Exercise:
Among the entries below, how many lines contain "makes"? Answer with the number only.

(Stored items)
___

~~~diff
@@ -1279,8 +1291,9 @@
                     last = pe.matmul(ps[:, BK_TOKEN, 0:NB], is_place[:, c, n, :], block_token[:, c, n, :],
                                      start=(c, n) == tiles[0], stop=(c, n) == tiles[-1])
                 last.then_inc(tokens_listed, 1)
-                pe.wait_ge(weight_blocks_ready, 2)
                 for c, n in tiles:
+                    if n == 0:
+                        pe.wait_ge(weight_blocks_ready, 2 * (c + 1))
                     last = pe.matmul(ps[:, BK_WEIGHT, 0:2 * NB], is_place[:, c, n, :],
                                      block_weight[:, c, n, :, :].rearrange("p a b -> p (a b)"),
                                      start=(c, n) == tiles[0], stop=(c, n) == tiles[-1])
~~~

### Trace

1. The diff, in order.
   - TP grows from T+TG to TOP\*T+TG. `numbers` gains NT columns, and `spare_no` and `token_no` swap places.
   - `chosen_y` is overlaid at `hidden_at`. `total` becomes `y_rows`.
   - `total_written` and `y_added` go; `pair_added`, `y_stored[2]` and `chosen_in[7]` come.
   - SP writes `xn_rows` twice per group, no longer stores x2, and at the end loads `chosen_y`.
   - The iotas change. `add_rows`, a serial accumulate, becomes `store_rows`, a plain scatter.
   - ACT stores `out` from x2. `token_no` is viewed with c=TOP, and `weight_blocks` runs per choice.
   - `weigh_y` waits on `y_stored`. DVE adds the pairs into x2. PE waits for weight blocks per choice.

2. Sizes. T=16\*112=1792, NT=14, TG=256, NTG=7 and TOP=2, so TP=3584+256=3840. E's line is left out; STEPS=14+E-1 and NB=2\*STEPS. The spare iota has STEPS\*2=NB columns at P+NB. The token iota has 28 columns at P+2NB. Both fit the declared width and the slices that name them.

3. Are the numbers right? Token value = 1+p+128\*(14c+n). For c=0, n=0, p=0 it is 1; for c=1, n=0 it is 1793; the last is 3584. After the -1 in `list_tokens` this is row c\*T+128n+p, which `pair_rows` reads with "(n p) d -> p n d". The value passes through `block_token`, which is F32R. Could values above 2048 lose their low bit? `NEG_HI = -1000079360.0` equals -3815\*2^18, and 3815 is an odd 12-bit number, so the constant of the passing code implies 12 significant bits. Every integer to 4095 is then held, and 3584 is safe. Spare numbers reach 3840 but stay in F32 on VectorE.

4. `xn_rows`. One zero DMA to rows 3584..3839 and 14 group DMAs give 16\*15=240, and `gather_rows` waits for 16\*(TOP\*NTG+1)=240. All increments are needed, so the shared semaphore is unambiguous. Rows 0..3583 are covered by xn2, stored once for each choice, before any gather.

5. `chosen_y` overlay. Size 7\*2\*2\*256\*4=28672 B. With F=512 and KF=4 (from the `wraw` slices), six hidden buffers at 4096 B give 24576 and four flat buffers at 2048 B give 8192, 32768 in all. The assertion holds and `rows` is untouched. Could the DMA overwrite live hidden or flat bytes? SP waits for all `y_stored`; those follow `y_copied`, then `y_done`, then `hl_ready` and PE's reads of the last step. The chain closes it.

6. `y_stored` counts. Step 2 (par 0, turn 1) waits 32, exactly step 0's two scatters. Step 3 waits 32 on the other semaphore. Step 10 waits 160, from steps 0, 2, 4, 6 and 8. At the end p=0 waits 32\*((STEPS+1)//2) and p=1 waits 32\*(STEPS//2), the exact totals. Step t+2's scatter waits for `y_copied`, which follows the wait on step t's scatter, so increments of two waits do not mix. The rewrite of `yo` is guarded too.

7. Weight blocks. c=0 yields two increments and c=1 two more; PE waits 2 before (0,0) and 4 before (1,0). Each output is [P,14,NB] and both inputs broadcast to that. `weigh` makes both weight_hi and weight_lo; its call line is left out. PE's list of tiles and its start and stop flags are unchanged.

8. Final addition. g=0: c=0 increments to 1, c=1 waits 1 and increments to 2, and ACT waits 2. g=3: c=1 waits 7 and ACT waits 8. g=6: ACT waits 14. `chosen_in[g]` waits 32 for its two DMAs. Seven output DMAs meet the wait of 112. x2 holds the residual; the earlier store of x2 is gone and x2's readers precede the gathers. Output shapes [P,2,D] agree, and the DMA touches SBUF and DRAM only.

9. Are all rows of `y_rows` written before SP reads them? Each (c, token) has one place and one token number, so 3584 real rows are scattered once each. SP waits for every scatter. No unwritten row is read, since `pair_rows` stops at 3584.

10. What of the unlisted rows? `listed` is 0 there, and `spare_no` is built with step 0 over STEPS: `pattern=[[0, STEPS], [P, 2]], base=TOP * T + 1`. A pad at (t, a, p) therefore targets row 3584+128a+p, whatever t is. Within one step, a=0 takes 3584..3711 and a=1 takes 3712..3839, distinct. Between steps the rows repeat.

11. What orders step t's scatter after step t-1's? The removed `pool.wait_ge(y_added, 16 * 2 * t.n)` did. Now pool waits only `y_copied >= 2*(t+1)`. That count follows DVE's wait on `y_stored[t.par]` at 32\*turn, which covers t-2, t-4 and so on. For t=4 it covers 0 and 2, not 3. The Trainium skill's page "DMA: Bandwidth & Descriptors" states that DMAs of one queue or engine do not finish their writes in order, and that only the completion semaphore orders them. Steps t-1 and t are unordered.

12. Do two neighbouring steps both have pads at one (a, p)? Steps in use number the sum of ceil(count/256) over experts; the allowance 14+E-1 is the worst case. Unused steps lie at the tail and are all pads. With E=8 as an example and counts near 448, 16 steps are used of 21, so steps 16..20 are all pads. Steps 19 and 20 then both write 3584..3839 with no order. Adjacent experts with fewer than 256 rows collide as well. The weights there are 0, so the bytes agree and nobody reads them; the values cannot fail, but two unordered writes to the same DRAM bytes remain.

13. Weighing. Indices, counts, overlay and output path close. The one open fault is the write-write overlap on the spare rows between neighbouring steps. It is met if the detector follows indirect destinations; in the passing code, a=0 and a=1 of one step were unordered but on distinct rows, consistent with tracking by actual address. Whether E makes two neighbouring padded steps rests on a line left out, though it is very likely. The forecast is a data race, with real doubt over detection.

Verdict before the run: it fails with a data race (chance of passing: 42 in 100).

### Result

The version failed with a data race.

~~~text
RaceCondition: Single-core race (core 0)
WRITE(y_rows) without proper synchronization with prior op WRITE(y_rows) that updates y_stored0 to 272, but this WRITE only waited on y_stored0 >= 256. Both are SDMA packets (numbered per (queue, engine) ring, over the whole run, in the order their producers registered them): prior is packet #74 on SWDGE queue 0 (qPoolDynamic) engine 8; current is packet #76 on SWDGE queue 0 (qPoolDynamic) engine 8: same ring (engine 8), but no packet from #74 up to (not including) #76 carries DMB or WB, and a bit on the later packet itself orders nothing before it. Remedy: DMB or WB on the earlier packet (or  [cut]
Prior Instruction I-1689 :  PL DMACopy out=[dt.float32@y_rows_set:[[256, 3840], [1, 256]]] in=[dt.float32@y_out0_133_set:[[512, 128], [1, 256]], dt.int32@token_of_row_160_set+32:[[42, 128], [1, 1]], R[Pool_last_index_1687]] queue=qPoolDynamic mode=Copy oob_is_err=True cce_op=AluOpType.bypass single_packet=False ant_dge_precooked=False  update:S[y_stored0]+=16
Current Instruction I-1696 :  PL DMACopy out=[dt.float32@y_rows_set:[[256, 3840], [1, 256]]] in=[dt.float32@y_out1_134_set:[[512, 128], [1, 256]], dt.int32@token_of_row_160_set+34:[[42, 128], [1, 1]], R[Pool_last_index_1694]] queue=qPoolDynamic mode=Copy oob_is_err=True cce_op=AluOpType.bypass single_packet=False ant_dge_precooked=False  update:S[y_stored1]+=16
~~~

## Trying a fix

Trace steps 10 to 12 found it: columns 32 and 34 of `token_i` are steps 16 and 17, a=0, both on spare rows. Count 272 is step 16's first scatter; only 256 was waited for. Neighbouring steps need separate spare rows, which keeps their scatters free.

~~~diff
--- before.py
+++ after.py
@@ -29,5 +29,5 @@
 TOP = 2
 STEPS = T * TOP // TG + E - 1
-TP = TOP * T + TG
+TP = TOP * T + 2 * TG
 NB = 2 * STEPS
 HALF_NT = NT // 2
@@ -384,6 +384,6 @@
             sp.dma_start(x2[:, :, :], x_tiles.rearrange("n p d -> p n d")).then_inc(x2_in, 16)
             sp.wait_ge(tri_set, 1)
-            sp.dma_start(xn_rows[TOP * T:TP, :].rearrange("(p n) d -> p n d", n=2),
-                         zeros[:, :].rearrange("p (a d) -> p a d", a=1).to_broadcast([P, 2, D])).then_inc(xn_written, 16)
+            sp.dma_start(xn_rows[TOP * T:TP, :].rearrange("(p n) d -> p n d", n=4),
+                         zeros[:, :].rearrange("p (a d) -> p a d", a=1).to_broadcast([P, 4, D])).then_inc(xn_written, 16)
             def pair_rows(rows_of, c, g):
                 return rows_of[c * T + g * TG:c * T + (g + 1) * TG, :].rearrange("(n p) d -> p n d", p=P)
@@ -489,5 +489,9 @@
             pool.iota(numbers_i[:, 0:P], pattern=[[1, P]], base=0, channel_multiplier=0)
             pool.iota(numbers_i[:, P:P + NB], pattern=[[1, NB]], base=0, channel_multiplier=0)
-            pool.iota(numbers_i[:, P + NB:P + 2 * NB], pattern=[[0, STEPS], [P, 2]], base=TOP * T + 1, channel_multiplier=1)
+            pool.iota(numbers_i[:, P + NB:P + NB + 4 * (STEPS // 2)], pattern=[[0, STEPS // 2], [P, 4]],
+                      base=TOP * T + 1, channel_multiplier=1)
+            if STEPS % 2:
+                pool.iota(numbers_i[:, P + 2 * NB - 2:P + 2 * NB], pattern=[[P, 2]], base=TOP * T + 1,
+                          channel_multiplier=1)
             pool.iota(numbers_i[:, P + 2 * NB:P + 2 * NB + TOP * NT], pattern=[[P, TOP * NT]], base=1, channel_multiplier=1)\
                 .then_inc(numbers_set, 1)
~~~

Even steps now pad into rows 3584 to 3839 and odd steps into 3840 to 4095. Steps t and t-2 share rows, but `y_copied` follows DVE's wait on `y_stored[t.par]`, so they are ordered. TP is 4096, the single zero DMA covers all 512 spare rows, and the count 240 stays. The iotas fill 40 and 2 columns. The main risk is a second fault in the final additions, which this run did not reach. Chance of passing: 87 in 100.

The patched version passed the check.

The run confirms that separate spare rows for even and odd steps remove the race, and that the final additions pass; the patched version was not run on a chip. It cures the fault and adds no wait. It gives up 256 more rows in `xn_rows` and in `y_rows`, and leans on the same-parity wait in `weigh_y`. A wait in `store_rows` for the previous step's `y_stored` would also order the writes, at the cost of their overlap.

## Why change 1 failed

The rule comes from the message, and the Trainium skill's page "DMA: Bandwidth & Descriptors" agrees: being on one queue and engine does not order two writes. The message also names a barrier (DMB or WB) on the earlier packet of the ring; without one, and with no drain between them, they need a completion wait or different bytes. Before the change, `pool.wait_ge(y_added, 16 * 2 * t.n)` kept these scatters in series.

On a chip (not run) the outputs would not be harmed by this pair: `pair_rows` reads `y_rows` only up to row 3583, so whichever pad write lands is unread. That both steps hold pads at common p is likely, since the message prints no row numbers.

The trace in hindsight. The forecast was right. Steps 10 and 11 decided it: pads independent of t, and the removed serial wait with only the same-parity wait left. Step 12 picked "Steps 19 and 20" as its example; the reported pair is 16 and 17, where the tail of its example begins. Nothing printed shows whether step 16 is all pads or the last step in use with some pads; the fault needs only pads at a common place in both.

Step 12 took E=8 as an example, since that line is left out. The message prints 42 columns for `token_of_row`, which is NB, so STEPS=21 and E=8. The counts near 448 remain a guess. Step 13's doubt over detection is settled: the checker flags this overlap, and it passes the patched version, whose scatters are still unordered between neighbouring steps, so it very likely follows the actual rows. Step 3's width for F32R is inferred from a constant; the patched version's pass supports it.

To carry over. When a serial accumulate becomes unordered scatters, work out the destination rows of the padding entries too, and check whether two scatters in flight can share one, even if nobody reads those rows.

___

Task output:
2